Случилось так, что старший сержант и Ишакин оказались в одной паре. Но, всего скорее, так подстроил сам Ишакин: выждал, когда очередь дошла до Андреева, и вызвался идти с ним. Но Григорий просто не обратил на это внимания — Ишакин так Ишакин.

Сейчас взвод прощупывал лесную дорогу. У немцев здесь был какой-то лагерь. У самой дороги и в глубине леса часто попадались добротно сделанные землянки. В лесу все-таки работалось легче — не так знойно, как на открытом месте.

Когда пришла пора отдыхать, Андреев с Ишакиным выбрали куст пораскидистей и забрались под его прохладную тень. Ишакин расстегнул поясной ремень, все пуговицы на гимнастерке, разулся. Портянки повесил на ветку для просушки. От них разило потом.

Андреев ремень только расслабил, лег на спину и закрыл глаза. Такое блаженство разлилось по телу, что сразу потянуло на сон. Но спать нельзя: только разоспишься, а надо вставать. Лучше уж потерпеть. Чувствовал на лице малейшее шевеление воздуха, вдыхал горьковатый запах травы, слышал попискивание какой-то пичуги — ей и война нипочем.

— Не любит меня кодла, — неожиданно сказал Ишакин. Голос его донесся до Андреева откуда-то издалека. Григорий подивился этим словам, совершенно не связанным с тем, о чем он сейчас думал. Они были далеки и непонятны.

— Кто это тебя там не любит? — лениво спросил Андреев; ему так не хотелось выходить из приятного оцепенения.

— Наша кодла. Ну, братва взводная.

— Ох, и словечко ты опять откопал. Но к чему ты это вдруг?

— Ни к чему. Для себя.

— Ты же не девица.

— А что, лишь девиц можно любить?

— Почему же? — смутился старший сержант.

— То-то и оно. Мне ведь тоже хочется отогреться возле человеческого тепла.

— Само собой, — согласился Андреев и поднялся. Ишакин сидел, обхватив руками колени. По пальцам его ног с крупными кривыми ногтями ползали маленькие черные муравьи, но он их не чувствовал. В глазах тускло и упрямо светилась тоска, да такая дремучая и неприкрытая, что Григорию стало не по себе.

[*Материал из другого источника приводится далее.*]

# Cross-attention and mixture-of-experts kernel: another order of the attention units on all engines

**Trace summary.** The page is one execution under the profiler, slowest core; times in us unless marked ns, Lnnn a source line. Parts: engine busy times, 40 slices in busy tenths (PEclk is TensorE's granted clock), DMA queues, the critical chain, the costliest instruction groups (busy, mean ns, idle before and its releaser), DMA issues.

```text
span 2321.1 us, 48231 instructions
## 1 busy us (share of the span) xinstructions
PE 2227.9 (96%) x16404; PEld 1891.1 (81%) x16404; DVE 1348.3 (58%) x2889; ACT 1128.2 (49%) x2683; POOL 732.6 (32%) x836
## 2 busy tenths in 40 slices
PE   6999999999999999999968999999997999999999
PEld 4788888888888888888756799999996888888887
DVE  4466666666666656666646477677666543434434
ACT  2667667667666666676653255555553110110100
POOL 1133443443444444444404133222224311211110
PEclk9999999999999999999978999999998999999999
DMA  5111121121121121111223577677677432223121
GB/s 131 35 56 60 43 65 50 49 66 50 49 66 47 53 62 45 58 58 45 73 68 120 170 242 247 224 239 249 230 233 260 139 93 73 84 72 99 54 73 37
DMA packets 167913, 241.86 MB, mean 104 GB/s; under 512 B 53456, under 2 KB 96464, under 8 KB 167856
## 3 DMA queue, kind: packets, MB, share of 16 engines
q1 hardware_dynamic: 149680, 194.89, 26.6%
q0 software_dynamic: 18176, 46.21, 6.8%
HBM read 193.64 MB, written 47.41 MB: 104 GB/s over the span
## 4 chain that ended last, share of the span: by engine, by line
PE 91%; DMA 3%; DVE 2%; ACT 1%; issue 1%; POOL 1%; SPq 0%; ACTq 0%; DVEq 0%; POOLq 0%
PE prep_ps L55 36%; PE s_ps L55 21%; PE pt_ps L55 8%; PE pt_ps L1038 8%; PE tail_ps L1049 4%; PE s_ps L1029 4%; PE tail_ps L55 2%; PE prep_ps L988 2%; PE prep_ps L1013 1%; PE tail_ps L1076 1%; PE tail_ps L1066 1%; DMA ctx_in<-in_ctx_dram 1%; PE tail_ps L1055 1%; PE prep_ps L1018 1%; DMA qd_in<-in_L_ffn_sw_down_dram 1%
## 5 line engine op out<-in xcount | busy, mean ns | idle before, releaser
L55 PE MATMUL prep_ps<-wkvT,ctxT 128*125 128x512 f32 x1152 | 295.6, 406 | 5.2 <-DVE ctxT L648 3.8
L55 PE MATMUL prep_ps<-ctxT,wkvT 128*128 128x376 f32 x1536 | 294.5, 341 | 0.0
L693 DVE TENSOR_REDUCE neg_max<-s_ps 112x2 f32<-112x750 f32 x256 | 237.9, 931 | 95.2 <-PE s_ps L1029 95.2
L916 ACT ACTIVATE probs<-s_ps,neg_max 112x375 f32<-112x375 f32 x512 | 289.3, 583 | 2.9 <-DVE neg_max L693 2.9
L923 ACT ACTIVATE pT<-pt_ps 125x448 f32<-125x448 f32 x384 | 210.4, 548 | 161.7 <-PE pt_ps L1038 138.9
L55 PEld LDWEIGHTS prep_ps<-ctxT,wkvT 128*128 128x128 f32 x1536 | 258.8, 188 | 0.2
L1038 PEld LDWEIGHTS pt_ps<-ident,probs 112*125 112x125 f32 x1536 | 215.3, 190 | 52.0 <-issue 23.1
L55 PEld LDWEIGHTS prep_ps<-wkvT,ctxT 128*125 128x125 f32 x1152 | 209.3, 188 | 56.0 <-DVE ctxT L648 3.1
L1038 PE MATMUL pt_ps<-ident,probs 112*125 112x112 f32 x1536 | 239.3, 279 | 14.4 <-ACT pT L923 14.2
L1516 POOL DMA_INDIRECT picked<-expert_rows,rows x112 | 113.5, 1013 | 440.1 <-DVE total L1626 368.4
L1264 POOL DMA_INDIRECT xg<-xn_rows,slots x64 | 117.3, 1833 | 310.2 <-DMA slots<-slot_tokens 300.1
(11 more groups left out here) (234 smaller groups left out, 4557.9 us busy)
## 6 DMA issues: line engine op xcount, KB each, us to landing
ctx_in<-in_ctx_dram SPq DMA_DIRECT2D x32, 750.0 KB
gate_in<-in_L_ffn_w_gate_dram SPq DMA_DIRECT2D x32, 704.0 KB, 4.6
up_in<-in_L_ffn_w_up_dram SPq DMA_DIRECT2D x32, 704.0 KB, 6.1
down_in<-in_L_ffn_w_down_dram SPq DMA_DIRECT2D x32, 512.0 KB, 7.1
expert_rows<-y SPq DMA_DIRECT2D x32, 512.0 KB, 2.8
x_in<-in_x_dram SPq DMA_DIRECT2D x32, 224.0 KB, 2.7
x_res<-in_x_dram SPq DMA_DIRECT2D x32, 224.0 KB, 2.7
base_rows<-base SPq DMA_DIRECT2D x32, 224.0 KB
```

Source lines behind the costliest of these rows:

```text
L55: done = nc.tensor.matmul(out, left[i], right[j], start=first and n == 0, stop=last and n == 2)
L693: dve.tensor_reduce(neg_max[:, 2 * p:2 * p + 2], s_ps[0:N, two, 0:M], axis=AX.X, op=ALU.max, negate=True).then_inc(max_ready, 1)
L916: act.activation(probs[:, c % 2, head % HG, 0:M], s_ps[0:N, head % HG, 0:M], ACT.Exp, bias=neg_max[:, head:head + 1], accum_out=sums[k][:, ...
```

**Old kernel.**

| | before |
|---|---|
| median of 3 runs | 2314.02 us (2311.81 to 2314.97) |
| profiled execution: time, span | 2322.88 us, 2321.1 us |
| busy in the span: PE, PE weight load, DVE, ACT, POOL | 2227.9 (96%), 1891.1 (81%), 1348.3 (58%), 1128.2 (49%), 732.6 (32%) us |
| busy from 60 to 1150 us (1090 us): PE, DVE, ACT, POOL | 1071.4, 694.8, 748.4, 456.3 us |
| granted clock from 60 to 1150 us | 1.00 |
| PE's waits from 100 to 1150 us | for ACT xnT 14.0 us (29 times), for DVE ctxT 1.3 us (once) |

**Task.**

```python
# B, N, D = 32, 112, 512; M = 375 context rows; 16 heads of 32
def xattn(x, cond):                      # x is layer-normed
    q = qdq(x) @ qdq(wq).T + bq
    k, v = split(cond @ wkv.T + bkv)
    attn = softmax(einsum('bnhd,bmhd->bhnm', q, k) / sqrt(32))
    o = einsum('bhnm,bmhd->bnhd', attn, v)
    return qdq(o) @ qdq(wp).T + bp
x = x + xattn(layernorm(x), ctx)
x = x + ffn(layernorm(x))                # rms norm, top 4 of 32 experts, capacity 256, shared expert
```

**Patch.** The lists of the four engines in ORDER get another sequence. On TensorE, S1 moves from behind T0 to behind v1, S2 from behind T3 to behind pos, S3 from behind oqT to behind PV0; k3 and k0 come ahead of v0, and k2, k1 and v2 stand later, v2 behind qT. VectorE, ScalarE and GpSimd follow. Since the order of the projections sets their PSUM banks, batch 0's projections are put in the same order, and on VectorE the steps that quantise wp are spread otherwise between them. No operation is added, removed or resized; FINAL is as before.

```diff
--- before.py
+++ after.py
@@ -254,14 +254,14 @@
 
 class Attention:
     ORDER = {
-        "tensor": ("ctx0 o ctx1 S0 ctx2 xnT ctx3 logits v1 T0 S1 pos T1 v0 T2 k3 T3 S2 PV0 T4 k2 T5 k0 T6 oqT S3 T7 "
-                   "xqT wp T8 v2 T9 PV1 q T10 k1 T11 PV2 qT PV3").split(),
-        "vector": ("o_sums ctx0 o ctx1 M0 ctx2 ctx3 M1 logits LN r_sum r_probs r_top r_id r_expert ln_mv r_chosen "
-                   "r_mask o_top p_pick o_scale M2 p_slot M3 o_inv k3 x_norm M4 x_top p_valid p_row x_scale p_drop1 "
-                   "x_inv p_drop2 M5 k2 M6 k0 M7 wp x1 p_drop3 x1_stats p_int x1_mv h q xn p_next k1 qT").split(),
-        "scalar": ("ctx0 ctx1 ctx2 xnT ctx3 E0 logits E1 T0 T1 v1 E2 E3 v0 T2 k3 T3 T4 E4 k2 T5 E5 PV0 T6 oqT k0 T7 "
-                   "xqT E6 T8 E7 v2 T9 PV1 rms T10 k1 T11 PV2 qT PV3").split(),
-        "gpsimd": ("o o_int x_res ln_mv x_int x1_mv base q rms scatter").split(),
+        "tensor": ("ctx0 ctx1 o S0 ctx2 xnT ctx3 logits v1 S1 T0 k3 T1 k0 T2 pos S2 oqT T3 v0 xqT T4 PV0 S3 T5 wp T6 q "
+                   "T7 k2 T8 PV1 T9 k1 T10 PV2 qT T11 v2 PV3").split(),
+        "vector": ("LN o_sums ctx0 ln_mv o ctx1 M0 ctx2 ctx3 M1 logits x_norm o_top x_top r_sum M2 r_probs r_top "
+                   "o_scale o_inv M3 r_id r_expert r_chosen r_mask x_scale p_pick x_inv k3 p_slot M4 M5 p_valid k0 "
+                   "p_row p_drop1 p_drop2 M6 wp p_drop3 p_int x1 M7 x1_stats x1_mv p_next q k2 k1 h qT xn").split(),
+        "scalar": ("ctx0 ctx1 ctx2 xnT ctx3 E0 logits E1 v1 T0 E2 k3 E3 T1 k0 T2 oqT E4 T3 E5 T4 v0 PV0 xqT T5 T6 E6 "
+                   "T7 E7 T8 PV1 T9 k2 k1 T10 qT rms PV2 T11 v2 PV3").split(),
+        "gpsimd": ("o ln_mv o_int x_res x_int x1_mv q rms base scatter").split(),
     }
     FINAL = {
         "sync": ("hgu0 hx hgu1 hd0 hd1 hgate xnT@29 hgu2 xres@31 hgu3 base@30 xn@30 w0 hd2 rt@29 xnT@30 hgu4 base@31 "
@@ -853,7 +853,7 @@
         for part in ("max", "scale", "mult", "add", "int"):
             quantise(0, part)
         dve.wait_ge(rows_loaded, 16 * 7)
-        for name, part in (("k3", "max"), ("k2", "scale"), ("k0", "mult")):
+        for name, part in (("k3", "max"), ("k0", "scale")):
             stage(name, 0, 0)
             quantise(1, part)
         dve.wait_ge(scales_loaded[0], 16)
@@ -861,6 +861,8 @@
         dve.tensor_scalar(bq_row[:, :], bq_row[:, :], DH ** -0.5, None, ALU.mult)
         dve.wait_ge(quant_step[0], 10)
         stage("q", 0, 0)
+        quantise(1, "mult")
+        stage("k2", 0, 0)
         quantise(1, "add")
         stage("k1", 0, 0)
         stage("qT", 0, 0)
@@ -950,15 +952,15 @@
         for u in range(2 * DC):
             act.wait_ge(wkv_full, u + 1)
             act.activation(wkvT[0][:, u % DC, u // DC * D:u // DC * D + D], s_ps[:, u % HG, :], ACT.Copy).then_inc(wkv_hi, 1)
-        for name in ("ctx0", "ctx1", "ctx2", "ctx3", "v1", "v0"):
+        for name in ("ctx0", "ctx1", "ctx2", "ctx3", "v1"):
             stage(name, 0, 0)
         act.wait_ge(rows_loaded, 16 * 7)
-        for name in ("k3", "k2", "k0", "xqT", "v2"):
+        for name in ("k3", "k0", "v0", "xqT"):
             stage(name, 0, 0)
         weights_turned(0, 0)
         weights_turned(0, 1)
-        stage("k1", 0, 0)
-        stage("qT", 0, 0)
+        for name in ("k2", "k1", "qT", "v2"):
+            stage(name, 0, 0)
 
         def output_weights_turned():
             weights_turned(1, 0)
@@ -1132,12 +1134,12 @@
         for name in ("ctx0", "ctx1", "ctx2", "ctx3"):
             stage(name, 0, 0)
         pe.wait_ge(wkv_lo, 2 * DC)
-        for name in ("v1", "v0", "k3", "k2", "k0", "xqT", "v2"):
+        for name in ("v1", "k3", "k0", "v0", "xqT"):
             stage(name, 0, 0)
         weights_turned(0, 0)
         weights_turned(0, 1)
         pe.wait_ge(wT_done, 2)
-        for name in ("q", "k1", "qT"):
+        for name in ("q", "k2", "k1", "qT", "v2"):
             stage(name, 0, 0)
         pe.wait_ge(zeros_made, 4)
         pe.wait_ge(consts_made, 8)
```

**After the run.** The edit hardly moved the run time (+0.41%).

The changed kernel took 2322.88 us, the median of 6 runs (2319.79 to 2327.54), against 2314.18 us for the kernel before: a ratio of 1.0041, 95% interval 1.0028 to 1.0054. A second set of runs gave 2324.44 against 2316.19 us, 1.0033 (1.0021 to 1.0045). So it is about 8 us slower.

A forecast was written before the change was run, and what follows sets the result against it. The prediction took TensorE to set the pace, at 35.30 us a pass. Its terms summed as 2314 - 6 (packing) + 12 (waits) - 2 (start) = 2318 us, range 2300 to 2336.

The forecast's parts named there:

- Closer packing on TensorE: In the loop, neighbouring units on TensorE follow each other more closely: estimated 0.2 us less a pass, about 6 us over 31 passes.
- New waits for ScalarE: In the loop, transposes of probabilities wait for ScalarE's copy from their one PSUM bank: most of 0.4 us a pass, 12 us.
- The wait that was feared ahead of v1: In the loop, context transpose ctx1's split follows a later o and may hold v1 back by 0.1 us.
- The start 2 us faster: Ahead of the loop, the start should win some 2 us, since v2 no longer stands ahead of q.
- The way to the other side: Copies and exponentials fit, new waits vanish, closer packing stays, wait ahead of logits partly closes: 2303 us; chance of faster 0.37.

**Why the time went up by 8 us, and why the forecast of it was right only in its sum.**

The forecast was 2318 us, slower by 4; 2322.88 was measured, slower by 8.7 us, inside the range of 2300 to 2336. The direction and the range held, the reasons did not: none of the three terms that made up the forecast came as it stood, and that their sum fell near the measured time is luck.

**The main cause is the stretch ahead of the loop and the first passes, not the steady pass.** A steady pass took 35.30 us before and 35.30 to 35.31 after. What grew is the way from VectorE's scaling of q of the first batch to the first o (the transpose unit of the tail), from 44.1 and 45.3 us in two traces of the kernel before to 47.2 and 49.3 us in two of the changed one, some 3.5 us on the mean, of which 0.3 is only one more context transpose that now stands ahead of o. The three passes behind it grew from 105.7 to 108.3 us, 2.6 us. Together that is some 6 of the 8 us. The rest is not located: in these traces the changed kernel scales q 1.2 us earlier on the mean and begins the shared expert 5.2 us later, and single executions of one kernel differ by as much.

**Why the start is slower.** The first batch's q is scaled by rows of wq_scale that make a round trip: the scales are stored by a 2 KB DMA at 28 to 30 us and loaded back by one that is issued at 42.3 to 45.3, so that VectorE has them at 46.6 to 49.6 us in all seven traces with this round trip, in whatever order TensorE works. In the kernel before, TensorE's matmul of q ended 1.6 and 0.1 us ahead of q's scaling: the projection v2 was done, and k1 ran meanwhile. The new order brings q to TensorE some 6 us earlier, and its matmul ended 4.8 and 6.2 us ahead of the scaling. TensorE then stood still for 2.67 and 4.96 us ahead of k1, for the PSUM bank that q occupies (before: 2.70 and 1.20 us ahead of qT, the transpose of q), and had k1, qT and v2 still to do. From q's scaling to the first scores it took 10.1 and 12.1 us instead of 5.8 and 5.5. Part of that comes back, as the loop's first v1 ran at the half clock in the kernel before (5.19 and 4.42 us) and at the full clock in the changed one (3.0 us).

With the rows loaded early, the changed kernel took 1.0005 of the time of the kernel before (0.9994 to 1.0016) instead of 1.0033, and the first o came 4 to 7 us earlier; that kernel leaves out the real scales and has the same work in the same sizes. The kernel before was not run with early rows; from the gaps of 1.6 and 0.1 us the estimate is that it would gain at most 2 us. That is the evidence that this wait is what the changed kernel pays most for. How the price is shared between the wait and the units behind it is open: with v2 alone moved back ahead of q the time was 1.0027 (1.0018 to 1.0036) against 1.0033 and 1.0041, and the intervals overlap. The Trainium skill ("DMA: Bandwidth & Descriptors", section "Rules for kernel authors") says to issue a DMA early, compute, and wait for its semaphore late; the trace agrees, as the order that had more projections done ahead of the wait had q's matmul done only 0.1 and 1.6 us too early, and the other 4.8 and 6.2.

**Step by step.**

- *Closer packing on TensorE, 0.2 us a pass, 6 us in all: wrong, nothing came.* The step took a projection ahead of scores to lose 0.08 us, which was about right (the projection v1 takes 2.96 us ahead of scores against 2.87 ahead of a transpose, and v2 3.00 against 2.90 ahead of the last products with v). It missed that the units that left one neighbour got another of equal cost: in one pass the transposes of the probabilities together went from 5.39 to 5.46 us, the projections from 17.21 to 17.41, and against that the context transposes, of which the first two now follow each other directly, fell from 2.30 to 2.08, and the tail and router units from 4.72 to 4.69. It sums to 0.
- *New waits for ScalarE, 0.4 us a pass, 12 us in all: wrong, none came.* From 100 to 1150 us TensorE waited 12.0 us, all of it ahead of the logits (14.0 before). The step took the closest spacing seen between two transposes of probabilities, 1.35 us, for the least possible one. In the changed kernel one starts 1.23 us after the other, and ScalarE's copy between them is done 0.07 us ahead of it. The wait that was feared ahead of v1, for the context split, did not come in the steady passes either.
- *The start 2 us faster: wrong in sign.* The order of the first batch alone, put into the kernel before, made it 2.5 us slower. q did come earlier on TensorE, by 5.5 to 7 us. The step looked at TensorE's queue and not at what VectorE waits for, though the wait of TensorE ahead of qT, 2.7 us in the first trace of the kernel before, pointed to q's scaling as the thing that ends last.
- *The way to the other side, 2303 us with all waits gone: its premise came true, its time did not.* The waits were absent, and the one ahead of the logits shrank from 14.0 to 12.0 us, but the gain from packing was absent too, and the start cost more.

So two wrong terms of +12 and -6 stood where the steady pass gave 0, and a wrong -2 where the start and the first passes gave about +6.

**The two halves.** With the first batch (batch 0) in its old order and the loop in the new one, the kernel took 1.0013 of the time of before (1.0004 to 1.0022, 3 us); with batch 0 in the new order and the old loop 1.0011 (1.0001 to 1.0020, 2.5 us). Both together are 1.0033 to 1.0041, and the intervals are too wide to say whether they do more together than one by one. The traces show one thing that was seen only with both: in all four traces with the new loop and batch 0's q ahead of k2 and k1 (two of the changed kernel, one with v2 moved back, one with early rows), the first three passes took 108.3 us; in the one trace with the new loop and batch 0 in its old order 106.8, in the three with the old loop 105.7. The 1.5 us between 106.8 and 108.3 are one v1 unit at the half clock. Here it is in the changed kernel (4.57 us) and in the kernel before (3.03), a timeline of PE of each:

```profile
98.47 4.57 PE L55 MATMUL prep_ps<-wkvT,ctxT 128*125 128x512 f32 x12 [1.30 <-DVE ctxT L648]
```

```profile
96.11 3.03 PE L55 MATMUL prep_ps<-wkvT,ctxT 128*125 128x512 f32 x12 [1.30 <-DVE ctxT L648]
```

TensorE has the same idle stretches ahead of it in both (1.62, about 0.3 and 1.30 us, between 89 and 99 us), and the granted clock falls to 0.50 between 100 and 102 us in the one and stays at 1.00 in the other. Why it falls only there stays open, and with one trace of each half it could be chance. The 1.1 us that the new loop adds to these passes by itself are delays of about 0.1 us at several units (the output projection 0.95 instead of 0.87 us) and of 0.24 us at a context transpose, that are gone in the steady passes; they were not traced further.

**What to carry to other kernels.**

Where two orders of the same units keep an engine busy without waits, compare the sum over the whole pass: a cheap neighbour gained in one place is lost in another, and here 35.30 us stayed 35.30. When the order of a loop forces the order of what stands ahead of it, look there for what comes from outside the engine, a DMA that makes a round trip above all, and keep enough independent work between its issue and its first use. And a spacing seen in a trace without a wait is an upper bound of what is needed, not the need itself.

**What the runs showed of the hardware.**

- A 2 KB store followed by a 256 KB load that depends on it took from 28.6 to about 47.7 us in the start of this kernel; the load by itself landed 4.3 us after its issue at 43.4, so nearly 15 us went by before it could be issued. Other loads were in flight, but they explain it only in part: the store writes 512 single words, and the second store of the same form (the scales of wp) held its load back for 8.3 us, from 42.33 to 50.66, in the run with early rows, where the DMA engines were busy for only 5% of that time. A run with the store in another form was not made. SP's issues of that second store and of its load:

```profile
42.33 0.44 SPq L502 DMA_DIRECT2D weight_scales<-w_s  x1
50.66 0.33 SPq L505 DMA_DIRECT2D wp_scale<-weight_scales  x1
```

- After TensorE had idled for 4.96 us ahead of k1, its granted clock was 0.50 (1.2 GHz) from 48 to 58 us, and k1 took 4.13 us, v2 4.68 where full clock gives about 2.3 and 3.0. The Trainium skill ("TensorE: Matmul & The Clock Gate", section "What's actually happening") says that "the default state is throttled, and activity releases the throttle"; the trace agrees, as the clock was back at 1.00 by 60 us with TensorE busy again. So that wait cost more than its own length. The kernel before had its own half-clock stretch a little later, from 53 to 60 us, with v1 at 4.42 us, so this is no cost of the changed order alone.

Вот таким невменяемым Ишакин был тогда, в Брянских лесах, когда украл у женщины козленка, а Алексей Васильевич Рягузов, тамошний партизан, хотел застрелить его за это.

— Ты же знаешь, старшой, в бога я не верю, а черта не боюсь. И помирать мне не страшно. Кому я нужен?

— Брось хныкать, — возразил Андреев. — Ты ведь нытиком не был.

— И бросать нечего. У тебя отец и мать были?

— И сейчас есть.

— А я не помню, от кого родился. Шатался по приютам. Уже потом, когда подрос, узнал, что был такой писатель-воспитатель, не помню фамилию, ну тот, что из приютских дураков делал настоящих людей.

— Макаренко?

— Во, он самый. Мне такой писатель-воспитатель на пути не встретился, потому, может, я университеты проходил на Колыме и еще кое-где. И вот в меня всосалось с молоком — всяк человек мне враг, опасный или не очень, но враг. А как же? В приюте за пайку хлеба насмерть дрался с такими же гавриками, как и сам. Когда воровал, всех боялся — друзьями тут мне никто не мог быть. На Колыме меж собой грызлись, жить всякому хотелось. А в войну, под Мценском, сержант один взъелся, узнал, что я урка, и съесть меня хотел, начисто извести. Я и привык жить ощерившись.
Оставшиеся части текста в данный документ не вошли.